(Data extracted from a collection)

◆ ◆ ◆ ◆ ◆ ◆ ◆

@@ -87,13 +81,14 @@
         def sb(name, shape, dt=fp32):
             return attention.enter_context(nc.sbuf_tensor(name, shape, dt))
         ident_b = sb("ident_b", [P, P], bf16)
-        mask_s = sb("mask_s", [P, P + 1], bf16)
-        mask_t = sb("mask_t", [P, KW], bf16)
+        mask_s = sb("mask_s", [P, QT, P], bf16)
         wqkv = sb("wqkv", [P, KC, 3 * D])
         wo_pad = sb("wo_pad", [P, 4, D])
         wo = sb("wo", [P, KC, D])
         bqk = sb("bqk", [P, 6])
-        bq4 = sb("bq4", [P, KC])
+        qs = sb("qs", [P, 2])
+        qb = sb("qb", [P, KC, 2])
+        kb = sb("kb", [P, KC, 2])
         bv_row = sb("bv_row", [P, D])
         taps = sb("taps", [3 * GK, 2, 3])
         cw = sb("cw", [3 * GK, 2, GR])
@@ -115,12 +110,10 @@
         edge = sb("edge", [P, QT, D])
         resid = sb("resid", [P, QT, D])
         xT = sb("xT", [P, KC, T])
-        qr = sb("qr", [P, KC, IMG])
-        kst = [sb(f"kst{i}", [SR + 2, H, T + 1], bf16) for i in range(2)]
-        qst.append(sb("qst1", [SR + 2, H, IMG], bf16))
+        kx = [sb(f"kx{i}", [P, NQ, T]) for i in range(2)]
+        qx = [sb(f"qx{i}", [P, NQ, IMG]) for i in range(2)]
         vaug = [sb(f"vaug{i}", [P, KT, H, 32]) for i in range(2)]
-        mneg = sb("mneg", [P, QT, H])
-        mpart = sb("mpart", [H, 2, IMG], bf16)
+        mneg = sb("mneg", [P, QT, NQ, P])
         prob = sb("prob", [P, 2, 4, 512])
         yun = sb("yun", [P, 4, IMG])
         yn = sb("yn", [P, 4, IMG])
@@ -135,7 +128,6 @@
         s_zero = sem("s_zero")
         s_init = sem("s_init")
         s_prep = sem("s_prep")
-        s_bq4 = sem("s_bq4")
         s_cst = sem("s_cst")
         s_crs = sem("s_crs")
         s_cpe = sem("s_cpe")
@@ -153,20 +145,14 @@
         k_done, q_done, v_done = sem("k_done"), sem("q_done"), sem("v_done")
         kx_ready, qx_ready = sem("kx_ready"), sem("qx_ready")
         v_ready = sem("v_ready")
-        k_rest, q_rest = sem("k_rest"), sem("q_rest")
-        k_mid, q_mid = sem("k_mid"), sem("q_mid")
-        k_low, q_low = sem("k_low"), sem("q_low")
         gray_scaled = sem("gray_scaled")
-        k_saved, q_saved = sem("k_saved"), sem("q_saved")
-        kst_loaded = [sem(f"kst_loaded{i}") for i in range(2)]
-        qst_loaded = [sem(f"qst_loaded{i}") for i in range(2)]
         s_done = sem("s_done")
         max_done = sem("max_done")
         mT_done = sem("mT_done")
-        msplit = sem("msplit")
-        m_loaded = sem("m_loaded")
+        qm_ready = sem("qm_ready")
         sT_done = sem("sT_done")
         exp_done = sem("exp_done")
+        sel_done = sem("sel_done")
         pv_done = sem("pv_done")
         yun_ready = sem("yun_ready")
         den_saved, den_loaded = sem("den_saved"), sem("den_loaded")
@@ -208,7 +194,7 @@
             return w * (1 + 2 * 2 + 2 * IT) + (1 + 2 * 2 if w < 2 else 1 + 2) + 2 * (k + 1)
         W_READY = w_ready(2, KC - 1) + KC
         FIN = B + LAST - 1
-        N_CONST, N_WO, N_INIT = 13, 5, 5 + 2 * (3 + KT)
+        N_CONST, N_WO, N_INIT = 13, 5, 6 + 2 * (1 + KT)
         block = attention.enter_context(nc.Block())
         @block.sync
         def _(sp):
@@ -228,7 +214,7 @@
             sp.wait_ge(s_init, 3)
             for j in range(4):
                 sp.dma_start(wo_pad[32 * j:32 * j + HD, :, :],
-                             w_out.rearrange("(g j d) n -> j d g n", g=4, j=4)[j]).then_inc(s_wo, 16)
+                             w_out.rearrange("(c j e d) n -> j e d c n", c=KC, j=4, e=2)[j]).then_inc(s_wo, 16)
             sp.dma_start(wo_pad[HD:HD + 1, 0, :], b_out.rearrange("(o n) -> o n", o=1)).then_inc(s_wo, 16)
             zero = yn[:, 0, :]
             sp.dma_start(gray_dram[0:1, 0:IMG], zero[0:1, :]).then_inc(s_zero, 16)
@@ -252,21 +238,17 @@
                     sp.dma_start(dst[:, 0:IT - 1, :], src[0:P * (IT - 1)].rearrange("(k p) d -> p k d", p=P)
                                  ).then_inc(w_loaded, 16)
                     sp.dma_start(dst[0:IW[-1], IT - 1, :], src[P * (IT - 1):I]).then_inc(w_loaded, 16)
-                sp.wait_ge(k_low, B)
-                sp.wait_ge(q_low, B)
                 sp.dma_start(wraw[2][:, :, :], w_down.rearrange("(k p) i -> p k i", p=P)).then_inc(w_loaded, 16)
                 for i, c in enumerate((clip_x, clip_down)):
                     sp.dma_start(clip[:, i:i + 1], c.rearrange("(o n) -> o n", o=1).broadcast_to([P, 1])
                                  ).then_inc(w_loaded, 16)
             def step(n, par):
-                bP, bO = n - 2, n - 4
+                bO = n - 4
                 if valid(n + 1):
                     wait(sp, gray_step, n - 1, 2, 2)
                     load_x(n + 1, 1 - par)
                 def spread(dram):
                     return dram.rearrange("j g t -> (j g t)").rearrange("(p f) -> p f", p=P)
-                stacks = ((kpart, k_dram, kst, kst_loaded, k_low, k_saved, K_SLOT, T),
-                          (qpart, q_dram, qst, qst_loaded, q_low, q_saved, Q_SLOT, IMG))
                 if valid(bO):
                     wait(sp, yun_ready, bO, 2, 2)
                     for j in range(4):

◆ ◆ ◆ ◆ ◆ ◆ ◆

Exercise description – Show the lines above that include "name".

Written response –
         def sb(name, shape, dt=fp32):
             return attention.enter_context(nc.sbuf_tensor(name, shape, dt))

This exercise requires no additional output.